Ce jeudi 20 novembre, le maire de Bellefontaine, Félix Ismain, comparaît en appel pour des faits de détournement de fonds publics au profit de sa campagne électorale de 2020. Si la condamnation en première instance a déjà souligné les manquements, c’est le rôle trouble de sa propre majorité municipale, menée par son premier adjoint, qui pourrait faire de ce procès un symbole des dérives et des complicités qui minent la confiance dans la vie politique locale.
Alors que la Martinique a récemment vu plusieurs maires condamnés pour des affaires de probité, le procès en appel de celui de Bellefontaine ce jeudi 20 novembre présente une singularité dérangeante : celui qui est chargé de défendre les intérêts de la commune est accusé d’avoir été le complice de celui qui l’a mise à mal.
Un scandale classique : des subventions détournées pour une campagne
L’affaire remonte à 2019. Pour financer sa campagne des municipales de 2020, Félix Ismain, maire de Bellefontaine, est reconnu coupable d’avoir utilisé l’argent public de manière détournée. Le scénario est connu : deux associations, “Belle Fontaine Nou la” et “Bellimix”, ont reçu chacune une subvention de 15 000 euros, votée et mandatée par la majorité municipale. Selon l’enquête de gendarmerie, cet argent n’a pas servi aux associations, mais a été injecté dans la campagne du maire sortant. Une manœuvre qui a valu à Félix Ismain, en juillet 2023, une condamnation à deux ans d’inéligibilité, 10 000 euros d’amende et l’obligation de rembourser 30 000 euros à la commune.

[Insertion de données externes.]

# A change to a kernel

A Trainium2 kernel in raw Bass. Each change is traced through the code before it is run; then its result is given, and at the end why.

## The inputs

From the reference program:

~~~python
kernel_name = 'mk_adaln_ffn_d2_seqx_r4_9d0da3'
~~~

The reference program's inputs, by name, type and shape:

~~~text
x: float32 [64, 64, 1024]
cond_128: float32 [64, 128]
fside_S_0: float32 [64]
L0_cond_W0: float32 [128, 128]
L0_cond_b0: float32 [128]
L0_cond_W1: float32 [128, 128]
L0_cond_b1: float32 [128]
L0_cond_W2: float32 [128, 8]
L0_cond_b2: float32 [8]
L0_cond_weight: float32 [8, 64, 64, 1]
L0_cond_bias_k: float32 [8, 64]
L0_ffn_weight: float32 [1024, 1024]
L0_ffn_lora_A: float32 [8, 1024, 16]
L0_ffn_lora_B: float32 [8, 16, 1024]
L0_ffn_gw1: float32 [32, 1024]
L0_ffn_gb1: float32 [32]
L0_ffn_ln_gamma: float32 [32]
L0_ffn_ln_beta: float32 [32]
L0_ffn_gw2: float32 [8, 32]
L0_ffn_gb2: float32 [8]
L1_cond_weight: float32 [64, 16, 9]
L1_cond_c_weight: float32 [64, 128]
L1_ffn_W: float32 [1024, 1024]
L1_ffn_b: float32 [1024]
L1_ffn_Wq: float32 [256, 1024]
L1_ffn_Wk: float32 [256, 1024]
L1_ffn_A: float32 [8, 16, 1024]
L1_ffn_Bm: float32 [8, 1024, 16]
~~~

Le cœur du malaise : quand le premier adjoint est juge et partie.
Mais au-delà du délit initial, c’est le traitement judiciaire de l’affaire qui interpelle. En décembre 2022, le conseil municipal, informé par le procureur des agissements de son maire, a dû se constituer partie civile pour défendre les intérêts de la commune. Logiquement, c’est le premier adjoint, Hugo Avinin, président de la commission des finances, qui a été désigné pour ce rôle.
Or, c’est ce même Hugo Avinin qui, selon le jugement, avait présidé la commission des finances et mandaté les subventions illégales en 2019. Le paradoxe est saisissant : l’homme qui a validé les faits reprochés est celui qui est chargé de défendre la victime, la commune, contre leur auteur présumé.
Une défense à minima qui pose question
La suite est tout aussi troublante. Alors que l’enquête et les documents découverts évaluent le préjudice subi par la commune à près de 300 000 euros (comprenant des achats de véhicules, des réparations abusives et d’autres avantages), la défense menée par le premier adjoint n’a demandé à la justice que 30 000 euros de réparation, soit seulement 10% du montant estimé. Le tribunal a suivi cette requête, laissant la commune lésée.
Cette stratégie minimaliste, couplée au fait que le conseil municipal a, le même jour, voté 23 000 euros pour la défense personnelle du maire Félix Ismain contre seulement 5 000 euros pour celle de la commune, dessine le portrait d’une majorité municipale plus soucieuse de protéger son chef que les deniers publics.
Bellefontaine, un symbole parmi d’autres ?
Ce procès en appel est donc bien plus qu’une simple confirmation de peine. Il est l’occasion de mettre en lumière les mécanismes d’un système où les frontières entre l’intérêt général, l’intérêt du parti et l’intérêt personnel semblent s’effacer. Comment un élu, lui-même impliqué dans les faits, peut-il impartialement représenter la collectivité lésée ? La défense de la commune a-t-elle été sacrifiée sur l’autel de la loyauté politique ?
Alors que les affaires de Saint-Joseph, Fort-de-France ou du SMTVD défrayent également la chronique judiciaire, le cas de Bellefontaine nous rappelle que la question de la probité ne se limite pas toujours à un seul individu. Elle interroge aussi les silences et les complicités qui, en coulisses, permettent à ces dérives de prospérer. Le délibéré de la cour d’appel, attendu avec attention, dira si la justice décide de regarder cette réalité en face.